On A Roll to Raise Awarness About Colon Cancer
Did you know that colon cancer is the second leading cancer killer in the United States? The American Cancer Society estimates that nearly 800 South Carolinians die of colon cancer each year. But it’s also one of the most preventable forms of cancer – and curable – when detected early.
Lexington Medical Center will host its second annual Colon Cancer Challenge, a bike ride to raise awareness and funds for colon cancer. Proceeds from the bike ride will pay for colonoscopies for patients who are uninsured or underinsured. More than 200 bikers are expected to participate. Last year’s event raised $10,000 and provided 25 colonoscopies.

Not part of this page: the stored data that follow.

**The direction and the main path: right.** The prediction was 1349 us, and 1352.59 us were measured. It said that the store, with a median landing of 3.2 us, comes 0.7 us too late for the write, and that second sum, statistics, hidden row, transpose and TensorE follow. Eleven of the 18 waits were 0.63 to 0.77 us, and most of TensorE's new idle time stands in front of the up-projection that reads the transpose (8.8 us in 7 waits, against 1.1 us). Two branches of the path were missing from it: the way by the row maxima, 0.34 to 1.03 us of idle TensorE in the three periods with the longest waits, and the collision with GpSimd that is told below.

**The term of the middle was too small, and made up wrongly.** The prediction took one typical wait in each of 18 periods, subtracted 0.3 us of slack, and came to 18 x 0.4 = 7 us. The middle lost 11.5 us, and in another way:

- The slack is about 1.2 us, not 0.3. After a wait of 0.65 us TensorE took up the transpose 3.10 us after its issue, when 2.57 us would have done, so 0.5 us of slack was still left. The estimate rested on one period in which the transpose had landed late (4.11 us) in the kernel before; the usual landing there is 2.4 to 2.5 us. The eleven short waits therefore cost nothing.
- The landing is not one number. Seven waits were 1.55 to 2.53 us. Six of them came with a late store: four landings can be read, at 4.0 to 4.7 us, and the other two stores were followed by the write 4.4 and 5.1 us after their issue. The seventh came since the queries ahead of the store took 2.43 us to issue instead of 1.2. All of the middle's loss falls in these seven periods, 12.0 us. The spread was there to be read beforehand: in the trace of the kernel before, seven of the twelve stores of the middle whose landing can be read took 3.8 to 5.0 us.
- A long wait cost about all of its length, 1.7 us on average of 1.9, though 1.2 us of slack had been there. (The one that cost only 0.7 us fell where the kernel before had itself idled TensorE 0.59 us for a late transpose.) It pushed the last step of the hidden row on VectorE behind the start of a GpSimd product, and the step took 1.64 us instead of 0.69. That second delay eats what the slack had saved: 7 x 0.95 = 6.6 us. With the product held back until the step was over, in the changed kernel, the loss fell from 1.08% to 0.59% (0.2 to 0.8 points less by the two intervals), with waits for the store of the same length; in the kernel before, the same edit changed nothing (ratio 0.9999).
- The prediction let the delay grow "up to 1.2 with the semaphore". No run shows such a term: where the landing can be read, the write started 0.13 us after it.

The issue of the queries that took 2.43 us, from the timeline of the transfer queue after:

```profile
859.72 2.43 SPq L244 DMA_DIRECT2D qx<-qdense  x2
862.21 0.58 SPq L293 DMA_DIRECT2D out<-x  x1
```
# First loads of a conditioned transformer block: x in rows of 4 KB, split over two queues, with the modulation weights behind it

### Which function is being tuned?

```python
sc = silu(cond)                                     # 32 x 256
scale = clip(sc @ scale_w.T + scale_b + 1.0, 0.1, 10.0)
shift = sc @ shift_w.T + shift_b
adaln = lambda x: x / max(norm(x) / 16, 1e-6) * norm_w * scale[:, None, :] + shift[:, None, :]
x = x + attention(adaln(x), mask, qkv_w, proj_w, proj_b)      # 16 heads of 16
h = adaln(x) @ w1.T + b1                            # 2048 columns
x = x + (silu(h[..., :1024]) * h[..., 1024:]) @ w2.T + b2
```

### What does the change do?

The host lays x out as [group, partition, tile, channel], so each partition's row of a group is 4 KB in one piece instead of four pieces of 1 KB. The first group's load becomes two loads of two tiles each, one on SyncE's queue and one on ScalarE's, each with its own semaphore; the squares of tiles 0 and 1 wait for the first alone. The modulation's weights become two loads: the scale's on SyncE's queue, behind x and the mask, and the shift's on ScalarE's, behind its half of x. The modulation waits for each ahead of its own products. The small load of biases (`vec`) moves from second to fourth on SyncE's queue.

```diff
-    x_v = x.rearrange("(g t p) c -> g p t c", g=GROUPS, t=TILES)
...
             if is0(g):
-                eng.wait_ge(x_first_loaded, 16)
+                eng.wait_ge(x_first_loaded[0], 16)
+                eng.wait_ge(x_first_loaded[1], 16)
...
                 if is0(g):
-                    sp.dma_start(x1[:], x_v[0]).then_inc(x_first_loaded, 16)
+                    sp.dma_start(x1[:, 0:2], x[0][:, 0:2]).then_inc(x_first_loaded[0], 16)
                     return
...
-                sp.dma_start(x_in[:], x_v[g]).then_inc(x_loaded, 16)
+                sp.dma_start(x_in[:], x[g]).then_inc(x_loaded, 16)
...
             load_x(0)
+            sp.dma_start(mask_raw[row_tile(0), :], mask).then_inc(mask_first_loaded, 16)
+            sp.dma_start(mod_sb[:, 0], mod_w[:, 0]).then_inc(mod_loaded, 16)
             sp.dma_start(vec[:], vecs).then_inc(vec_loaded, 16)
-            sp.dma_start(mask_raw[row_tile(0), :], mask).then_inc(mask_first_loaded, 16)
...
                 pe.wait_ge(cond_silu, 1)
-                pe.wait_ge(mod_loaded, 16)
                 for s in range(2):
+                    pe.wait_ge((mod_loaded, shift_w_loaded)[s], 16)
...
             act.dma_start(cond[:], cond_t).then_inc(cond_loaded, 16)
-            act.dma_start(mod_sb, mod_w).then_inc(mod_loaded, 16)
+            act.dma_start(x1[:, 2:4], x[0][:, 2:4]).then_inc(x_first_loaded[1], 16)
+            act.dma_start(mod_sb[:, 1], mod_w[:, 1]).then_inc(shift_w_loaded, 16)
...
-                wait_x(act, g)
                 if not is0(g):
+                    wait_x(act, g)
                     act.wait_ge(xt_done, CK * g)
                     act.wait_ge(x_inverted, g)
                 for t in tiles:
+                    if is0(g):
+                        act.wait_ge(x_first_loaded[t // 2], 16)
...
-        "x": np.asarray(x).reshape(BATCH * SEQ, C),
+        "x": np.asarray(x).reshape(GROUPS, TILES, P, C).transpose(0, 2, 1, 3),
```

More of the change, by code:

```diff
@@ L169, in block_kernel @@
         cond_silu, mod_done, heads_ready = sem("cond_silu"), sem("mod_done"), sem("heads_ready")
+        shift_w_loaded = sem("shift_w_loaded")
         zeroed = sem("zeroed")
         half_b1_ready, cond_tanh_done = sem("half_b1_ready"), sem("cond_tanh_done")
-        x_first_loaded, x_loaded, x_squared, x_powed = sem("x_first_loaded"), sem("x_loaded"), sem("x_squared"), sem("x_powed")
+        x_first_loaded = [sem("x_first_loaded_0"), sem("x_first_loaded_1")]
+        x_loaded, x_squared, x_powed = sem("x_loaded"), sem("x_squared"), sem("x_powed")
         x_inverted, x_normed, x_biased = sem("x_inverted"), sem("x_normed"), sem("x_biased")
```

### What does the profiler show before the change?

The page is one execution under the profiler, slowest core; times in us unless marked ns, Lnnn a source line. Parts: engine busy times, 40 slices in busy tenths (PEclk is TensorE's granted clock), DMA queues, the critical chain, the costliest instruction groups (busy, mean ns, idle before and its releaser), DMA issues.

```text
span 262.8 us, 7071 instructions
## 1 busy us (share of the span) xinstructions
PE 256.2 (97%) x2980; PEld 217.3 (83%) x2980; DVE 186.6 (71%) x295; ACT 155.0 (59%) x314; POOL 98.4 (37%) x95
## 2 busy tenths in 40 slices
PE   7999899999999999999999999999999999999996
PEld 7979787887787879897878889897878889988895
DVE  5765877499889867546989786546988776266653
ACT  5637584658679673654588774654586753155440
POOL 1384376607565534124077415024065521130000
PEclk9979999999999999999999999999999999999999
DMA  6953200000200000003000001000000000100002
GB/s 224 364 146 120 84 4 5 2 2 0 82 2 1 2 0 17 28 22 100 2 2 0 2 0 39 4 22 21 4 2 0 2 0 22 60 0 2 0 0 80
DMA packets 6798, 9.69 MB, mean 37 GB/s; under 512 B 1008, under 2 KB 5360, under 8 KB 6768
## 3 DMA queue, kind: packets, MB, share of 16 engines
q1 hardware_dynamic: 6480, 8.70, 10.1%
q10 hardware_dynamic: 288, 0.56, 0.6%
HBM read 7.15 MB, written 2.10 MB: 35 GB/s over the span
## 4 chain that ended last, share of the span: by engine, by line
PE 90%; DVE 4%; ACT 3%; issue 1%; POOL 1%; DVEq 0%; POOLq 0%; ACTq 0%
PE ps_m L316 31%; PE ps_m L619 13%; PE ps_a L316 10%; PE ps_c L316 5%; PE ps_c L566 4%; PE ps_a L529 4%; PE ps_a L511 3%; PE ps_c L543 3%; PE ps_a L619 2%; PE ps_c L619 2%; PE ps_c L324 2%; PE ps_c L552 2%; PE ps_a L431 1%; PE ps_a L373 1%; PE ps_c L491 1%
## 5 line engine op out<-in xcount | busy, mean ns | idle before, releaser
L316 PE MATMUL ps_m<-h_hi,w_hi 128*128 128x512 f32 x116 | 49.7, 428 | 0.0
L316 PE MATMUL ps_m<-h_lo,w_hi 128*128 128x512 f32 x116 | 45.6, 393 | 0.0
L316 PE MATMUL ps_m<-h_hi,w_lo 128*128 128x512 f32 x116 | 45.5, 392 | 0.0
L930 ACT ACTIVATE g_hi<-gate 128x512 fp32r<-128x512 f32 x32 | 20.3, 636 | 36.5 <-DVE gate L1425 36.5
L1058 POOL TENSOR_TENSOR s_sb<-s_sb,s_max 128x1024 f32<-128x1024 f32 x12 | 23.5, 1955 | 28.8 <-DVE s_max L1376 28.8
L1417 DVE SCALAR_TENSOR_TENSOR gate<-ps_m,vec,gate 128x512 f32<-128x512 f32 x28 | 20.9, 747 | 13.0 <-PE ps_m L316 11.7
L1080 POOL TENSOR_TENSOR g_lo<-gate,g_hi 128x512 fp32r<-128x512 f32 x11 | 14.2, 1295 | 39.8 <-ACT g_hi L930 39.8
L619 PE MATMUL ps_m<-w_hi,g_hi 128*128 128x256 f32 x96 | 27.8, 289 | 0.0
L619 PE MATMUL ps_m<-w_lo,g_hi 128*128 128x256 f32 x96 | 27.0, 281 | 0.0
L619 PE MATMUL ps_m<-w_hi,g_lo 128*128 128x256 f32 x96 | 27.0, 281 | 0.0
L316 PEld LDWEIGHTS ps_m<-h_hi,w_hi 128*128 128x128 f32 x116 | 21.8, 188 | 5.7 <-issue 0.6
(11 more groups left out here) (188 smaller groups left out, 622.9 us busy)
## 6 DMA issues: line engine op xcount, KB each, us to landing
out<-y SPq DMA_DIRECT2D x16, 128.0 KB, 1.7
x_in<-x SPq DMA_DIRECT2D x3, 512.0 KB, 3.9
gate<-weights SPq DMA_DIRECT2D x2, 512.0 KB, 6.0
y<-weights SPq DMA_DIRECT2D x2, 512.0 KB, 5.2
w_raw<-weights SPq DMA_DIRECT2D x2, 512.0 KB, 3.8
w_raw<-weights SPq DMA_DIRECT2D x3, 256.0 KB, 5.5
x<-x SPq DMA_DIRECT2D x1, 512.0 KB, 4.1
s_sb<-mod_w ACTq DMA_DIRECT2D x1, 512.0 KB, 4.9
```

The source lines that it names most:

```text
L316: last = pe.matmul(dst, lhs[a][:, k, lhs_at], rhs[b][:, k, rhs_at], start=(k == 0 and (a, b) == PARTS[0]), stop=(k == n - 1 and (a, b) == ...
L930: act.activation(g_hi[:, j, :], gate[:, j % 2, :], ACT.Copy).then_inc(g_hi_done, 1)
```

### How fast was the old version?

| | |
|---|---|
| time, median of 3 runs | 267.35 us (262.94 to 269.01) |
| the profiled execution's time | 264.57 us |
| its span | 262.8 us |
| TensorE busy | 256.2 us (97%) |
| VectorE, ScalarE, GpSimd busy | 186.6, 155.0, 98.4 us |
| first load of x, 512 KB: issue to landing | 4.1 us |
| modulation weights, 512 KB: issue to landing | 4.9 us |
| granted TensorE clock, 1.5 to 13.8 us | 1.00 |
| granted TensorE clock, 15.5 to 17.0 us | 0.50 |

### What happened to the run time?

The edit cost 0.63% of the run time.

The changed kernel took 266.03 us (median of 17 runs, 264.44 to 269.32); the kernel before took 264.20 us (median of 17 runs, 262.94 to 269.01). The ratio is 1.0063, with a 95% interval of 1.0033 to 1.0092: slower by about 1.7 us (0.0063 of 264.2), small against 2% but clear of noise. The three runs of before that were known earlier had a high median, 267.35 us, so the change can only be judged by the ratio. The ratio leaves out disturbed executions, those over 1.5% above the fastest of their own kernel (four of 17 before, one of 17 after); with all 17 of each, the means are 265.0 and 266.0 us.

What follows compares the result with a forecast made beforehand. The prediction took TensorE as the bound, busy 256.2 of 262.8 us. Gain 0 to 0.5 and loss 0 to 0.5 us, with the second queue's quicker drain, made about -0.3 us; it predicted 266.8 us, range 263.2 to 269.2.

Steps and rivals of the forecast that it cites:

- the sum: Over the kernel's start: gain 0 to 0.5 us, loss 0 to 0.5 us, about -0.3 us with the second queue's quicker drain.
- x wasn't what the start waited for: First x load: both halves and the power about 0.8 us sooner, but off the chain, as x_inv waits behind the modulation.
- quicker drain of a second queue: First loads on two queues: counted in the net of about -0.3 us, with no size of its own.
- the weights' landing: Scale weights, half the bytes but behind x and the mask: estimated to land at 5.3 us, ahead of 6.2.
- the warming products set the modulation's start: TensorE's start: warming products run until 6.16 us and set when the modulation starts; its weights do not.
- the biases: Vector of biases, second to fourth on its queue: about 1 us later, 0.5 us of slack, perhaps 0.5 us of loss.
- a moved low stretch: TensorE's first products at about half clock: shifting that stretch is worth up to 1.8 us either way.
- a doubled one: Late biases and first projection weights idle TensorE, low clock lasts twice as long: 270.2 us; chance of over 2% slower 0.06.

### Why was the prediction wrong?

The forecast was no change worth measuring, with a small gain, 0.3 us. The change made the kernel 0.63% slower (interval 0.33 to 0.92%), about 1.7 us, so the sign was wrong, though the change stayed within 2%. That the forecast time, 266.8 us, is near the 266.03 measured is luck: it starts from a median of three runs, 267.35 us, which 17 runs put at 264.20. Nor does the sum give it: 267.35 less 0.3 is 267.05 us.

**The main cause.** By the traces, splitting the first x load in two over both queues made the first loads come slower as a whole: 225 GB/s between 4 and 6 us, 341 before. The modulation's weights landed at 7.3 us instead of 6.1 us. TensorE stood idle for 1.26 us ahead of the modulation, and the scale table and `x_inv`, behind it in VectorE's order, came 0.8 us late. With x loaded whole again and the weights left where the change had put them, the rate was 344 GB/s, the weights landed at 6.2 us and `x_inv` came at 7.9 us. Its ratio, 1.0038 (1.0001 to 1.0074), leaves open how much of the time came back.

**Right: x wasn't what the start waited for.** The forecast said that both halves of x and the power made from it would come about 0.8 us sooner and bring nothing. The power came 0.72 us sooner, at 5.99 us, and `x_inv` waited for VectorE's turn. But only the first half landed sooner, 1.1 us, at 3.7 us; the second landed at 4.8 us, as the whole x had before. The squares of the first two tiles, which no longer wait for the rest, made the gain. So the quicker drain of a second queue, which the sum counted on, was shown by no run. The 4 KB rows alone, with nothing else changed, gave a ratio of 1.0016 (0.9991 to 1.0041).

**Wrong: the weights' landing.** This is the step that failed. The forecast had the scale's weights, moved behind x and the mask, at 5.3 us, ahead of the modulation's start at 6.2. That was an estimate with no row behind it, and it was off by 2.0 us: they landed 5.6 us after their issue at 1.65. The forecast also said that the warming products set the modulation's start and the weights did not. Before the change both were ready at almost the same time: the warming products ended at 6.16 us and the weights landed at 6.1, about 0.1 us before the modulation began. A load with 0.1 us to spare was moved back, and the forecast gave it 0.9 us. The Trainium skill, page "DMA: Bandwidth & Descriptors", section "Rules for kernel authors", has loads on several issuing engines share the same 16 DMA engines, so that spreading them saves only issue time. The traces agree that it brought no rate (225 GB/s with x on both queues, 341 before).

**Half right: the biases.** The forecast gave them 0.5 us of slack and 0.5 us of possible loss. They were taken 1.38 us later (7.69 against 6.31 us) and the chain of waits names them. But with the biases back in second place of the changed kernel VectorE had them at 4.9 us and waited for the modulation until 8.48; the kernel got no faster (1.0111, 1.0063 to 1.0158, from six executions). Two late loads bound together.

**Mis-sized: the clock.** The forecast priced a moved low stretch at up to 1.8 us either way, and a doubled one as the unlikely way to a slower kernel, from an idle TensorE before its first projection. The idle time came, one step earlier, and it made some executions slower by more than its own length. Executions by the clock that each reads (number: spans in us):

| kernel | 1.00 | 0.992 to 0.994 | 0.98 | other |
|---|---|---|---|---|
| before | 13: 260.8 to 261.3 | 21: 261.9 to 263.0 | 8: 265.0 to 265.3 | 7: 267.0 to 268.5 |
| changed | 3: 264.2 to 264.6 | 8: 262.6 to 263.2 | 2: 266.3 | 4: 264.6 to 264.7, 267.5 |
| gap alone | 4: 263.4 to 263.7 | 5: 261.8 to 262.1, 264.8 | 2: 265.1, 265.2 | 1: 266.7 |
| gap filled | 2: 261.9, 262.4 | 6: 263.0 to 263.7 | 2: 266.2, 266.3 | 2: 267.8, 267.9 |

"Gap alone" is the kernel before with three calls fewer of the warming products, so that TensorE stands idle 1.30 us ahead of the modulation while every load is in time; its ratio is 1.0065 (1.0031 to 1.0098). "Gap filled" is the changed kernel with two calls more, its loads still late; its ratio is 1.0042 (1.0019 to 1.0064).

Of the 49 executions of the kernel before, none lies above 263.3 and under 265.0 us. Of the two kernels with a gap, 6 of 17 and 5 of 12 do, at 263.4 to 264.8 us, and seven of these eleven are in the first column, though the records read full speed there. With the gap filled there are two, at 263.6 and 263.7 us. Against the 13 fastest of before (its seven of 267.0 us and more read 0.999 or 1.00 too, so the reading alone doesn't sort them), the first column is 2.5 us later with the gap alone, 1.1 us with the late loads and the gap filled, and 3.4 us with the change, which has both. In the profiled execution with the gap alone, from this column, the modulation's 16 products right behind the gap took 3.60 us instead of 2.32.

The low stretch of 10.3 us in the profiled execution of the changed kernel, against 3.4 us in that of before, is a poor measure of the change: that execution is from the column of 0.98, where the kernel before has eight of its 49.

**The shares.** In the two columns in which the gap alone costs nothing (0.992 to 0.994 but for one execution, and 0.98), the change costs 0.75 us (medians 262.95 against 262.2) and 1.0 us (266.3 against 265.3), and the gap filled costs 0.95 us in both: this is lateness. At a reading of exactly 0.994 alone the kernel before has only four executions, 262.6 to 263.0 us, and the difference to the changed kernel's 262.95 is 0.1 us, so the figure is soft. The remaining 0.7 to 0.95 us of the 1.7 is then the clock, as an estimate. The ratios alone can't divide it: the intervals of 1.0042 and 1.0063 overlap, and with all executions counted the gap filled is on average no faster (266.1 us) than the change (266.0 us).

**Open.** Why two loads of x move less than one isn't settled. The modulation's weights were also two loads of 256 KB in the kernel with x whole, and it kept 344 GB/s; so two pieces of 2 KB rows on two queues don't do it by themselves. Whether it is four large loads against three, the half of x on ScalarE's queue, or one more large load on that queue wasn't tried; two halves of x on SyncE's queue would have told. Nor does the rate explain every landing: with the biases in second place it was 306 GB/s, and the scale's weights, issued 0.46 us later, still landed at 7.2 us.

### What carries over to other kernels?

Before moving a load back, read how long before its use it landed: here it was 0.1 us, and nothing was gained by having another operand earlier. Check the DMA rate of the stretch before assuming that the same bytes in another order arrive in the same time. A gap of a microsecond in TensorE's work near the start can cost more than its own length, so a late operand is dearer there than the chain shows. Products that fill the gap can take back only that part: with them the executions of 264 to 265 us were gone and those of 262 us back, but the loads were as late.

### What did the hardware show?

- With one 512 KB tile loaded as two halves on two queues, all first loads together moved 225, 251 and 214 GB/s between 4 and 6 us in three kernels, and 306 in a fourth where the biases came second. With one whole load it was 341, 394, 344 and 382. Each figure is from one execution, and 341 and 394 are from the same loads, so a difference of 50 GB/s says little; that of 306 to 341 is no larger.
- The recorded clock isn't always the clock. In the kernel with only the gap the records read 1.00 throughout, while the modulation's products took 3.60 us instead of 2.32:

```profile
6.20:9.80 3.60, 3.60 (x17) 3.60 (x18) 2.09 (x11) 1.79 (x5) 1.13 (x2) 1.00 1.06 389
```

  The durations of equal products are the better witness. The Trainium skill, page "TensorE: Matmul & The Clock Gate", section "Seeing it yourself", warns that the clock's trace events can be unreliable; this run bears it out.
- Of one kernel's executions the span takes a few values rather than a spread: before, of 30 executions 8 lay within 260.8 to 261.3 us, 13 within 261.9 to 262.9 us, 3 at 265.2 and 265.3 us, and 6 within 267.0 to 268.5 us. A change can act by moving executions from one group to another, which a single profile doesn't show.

The Colon Cancer Challenge is set for March 26, 2011. The one-day bicycling event will feature a 65 mile ride, 25 mile ride and 10 and 5 mile rides. The rides begin from Dutch Fork High School. There will also be fun activities for families throughout the day and vendors.
Registration for the 65 and 25 mile rides is $35; the 5 and 10 mile rides are $15; children ages 12 and younger are $5. You can find out more information and register online at the hospital’s Web site, www.lexmed.com.
Registration begins at 7:00 a.m. The 65-mile ride begins at 8:00 a.m. The 25-mile ride begins at 9:00 a.m. The Family Fun Ride begins at 10:00 a.m.
“Lexington Medical Center enjoys opportunities to educate our community members about important topics related to their health,” said Barbara Willm, Lexington Medical Center Vice President of Community Relations. “We hope that the Colon Cancer Challenge will encourage people to be screened for colon cancer and help to provide free screenings for many people.”
Here are some colon cancer facts from the American College of Gastroenterology:
• The best way to screen for colon cancer is a colonoscopy, which is an examination of the large intestine using a lighted tube.
• Colonnoscopy is among the most powerful tools in clinical medicine, because of its excellent potential to identify and permit removal of polyps before they turn into cancer.
• In general, doctors recommend that people undergo a colonoscopy every 10 years beginning at age 50. African-Americans should begin screening at age 45.
• Early detection and intervention can reduce mortality from colon cancer by up to 90%.